After working for more than a decade, Westermeyer began focusing on saving money to facilitate his traveling and soon he had a new career — blogging.

“It actually started with me just wanting to travel and … one of my friends suggested I should start a blog,” he says. “So, then I started that and then I figured I’d do reviews on the places I went.”

During his travels, Westermeyer takes notes and writes detailed reviews of his experiences for his readers at offtheaccessiblepath.com. He did this with the trip to Africa, detailing the places he visited day-to-day.

“I basically wrote down what I did during the day, how accessible stuff was and things like that,” he says. “I’m reviewing how accessible the places I stayed are and how the tours were.”

Westermeyer has been traveling alone and staying primarily in hostels. He says hostels are a great way to save money. Even private rooms in hostels generally cost less than hotels, and if Westermeyer does research ahead of time, he can usually find accessible hostels.

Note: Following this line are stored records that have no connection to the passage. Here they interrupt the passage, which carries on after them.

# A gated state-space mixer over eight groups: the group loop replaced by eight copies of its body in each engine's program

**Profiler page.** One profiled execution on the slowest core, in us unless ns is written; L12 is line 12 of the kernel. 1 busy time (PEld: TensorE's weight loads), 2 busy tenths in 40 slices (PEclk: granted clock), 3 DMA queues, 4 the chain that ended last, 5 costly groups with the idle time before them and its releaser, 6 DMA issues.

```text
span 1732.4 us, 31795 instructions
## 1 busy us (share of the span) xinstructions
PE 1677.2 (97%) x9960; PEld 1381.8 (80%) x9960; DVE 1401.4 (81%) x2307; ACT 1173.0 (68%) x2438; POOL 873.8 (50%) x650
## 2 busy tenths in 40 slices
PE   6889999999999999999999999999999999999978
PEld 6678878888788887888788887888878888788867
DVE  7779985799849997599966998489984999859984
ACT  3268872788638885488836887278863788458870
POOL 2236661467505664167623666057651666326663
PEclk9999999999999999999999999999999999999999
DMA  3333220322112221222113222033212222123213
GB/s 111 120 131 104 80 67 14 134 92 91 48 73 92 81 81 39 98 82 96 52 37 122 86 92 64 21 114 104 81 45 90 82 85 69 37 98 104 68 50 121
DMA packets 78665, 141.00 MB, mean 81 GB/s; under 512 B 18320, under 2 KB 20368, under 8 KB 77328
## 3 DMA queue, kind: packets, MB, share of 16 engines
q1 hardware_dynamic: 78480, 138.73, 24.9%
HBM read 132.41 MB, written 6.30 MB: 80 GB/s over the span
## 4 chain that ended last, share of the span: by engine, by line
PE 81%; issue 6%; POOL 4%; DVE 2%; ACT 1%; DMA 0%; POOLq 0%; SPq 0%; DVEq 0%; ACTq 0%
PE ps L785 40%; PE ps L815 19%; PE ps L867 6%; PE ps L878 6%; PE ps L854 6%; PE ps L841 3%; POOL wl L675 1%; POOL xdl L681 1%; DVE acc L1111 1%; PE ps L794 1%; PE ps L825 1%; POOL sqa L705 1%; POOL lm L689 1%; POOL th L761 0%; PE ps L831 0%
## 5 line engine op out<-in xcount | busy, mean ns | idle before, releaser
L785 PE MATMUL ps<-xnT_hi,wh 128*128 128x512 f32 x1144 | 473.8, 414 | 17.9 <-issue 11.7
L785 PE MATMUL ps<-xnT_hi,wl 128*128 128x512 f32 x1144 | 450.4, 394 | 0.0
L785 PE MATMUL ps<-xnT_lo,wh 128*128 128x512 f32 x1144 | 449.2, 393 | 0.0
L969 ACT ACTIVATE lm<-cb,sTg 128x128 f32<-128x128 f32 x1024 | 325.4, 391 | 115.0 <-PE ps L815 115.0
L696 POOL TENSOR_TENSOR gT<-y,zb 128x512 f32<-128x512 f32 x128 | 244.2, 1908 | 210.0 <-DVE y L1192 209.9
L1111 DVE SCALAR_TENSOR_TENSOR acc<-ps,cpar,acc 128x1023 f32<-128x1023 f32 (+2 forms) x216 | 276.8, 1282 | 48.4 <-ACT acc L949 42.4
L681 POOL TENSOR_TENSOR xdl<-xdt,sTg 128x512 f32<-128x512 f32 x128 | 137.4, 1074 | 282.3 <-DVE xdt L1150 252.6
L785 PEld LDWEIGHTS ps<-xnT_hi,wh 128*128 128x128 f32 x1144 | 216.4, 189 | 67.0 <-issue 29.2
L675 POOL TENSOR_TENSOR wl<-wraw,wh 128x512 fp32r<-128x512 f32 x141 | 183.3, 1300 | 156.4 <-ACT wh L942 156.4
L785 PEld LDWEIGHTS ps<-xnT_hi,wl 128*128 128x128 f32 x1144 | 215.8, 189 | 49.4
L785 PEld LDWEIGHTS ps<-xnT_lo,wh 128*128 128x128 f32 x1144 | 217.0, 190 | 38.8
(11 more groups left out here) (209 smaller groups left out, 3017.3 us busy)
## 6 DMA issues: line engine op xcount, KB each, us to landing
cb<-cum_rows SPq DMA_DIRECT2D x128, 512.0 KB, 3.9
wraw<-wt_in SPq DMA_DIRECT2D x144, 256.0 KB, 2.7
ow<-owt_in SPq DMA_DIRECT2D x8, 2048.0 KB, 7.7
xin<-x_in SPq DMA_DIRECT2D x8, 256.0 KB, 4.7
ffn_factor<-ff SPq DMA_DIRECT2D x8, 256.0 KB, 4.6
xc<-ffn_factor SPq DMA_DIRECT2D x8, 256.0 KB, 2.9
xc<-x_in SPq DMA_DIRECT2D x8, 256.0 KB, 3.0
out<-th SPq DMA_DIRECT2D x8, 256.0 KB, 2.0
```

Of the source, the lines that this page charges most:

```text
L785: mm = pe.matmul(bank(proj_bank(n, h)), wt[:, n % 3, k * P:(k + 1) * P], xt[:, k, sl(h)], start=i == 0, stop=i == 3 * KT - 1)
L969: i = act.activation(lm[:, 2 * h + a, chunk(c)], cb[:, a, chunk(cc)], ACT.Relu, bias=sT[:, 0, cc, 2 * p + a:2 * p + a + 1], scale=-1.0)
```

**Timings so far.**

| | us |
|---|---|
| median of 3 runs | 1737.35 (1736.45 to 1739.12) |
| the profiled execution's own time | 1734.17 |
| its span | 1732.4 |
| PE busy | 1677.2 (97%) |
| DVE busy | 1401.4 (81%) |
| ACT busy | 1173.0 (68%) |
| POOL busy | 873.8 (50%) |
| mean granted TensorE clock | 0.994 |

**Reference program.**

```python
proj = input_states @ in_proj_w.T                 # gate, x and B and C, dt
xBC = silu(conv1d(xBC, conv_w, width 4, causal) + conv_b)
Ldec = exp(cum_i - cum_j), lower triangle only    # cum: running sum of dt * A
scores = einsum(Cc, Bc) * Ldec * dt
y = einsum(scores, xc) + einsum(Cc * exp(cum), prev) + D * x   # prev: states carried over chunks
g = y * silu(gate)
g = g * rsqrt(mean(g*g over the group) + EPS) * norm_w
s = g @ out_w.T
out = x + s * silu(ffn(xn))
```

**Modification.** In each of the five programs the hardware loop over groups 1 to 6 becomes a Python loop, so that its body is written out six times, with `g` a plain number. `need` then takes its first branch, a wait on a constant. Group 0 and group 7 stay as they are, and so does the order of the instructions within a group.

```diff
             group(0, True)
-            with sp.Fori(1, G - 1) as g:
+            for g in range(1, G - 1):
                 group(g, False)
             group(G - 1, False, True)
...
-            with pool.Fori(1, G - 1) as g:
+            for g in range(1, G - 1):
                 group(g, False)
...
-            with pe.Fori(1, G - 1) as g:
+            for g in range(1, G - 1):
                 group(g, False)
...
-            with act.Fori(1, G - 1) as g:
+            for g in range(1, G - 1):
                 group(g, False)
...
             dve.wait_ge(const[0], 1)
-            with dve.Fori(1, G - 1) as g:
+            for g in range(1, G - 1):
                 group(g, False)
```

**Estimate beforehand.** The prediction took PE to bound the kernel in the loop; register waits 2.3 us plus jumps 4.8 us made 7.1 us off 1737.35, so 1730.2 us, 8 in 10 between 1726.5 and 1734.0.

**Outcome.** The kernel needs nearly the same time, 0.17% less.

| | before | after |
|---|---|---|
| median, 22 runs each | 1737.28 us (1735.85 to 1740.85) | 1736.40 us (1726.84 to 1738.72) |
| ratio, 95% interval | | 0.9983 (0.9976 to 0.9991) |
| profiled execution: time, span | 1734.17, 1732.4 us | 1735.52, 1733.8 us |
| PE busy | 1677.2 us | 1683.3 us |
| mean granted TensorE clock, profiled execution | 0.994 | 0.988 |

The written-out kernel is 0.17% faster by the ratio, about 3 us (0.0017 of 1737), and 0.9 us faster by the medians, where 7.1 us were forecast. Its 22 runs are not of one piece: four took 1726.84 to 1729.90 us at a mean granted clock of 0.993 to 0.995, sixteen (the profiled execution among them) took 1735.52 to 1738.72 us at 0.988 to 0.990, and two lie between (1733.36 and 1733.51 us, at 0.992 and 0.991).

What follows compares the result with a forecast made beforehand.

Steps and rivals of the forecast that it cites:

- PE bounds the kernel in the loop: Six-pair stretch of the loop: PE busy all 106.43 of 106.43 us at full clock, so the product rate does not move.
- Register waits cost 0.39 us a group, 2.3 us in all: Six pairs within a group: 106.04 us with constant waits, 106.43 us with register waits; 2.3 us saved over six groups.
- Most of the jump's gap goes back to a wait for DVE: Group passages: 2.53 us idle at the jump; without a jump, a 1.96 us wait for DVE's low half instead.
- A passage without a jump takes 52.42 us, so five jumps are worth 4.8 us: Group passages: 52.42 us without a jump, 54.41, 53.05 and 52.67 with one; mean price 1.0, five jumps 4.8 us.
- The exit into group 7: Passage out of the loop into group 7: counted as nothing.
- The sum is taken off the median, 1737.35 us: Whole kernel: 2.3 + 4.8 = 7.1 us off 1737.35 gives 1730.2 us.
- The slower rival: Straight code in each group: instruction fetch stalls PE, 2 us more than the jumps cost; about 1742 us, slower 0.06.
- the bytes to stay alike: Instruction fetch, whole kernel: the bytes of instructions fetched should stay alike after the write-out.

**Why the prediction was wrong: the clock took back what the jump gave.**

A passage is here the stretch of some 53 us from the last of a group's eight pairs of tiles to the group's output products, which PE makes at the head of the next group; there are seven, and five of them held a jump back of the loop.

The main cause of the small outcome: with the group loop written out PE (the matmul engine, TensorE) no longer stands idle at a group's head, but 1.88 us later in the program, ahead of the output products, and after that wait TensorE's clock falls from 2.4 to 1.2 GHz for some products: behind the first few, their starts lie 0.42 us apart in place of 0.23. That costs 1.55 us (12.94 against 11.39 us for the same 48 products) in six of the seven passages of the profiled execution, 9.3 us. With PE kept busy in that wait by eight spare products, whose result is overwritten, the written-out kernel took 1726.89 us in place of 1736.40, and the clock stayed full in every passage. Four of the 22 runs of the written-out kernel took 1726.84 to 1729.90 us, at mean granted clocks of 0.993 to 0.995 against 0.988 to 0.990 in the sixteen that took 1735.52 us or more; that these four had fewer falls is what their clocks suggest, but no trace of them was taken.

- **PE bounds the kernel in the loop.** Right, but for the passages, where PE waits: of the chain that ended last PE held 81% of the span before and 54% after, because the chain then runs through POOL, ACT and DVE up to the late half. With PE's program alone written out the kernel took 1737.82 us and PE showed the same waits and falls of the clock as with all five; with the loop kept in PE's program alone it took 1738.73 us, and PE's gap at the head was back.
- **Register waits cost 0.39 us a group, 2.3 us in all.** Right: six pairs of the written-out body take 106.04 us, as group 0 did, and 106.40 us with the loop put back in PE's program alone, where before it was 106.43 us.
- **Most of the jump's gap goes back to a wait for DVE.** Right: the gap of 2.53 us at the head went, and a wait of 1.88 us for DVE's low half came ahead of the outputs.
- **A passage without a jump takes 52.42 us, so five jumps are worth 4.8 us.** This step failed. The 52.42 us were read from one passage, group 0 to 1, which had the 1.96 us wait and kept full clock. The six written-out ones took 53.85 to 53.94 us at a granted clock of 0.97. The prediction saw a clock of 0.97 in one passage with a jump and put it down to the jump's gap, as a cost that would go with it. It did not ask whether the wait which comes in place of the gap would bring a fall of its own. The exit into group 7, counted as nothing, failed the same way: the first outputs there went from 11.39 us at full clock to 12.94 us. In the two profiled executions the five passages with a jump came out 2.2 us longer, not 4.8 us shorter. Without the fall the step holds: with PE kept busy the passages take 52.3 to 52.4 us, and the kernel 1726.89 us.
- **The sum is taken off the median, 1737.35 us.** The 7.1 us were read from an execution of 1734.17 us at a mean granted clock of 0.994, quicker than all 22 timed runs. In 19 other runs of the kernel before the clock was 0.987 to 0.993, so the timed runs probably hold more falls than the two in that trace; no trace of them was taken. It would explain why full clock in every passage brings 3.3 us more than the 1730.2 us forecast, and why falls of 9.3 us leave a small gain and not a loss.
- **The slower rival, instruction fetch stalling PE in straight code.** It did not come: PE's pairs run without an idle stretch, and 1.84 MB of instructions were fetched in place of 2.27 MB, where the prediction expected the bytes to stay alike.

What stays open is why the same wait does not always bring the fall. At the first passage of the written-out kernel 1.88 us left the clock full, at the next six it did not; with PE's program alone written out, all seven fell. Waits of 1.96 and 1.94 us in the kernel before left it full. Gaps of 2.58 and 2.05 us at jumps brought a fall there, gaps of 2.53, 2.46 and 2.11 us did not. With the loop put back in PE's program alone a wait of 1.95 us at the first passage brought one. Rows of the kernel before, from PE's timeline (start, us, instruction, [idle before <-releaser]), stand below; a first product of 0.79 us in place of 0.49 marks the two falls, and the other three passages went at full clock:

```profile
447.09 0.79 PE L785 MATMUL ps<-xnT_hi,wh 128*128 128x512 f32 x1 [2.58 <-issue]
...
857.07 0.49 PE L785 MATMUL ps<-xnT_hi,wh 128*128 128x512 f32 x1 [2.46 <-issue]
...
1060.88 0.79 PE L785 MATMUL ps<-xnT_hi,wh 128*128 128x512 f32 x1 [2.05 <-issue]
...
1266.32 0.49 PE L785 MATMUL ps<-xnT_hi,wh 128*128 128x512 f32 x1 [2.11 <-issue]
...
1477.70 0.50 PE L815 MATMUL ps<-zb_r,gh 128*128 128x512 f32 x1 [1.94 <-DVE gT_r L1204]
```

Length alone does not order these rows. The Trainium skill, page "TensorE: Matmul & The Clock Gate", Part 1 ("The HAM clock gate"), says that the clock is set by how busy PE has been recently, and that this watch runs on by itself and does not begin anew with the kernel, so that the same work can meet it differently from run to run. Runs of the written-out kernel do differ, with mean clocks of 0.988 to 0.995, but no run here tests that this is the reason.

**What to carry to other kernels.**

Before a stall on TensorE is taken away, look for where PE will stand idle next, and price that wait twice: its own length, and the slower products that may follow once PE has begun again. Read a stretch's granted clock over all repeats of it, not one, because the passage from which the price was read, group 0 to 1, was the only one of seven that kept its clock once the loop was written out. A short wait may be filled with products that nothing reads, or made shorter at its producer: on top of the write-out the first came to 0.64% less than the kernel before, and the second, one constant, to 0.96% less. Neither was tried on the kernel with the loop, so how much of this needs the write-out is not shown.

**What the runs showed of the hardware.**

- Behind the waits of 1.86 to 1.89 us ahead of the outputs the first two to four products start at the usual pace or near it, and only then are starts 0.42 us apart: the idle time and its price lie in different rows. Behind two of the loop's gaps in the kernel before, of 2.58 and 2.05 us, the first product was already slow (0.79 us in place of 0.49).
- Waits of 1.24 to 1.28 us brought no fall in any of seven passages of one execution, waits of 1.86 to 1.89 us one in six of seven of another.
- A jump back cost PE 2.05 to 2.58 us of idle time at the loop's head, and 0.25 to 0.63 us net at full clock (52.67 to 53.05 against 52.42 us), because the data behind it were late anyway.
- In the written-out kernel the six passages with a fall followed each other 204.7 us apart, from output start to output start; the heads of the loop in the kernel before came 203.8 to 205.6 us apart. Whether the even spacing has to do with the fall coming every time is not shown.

He also notes that hostels afford him the opportunity to meet other travelers and spread the word about his blog.

Traveling since December 2013, Westermeyer has experienced some of the most exciting tours the world has to offer.

“[I] wanted to do things that people in wheelchairs or disabled people don’t normally do,” he says “I’ve been skydiving, and … I went bungee jumping and paragliding and things like that. [I] just wanted to try something and see if it works.”

 

Melissa Stewart is a Chino Valley, Ariz.-based freelance writer and frequent contributor to PN magazine.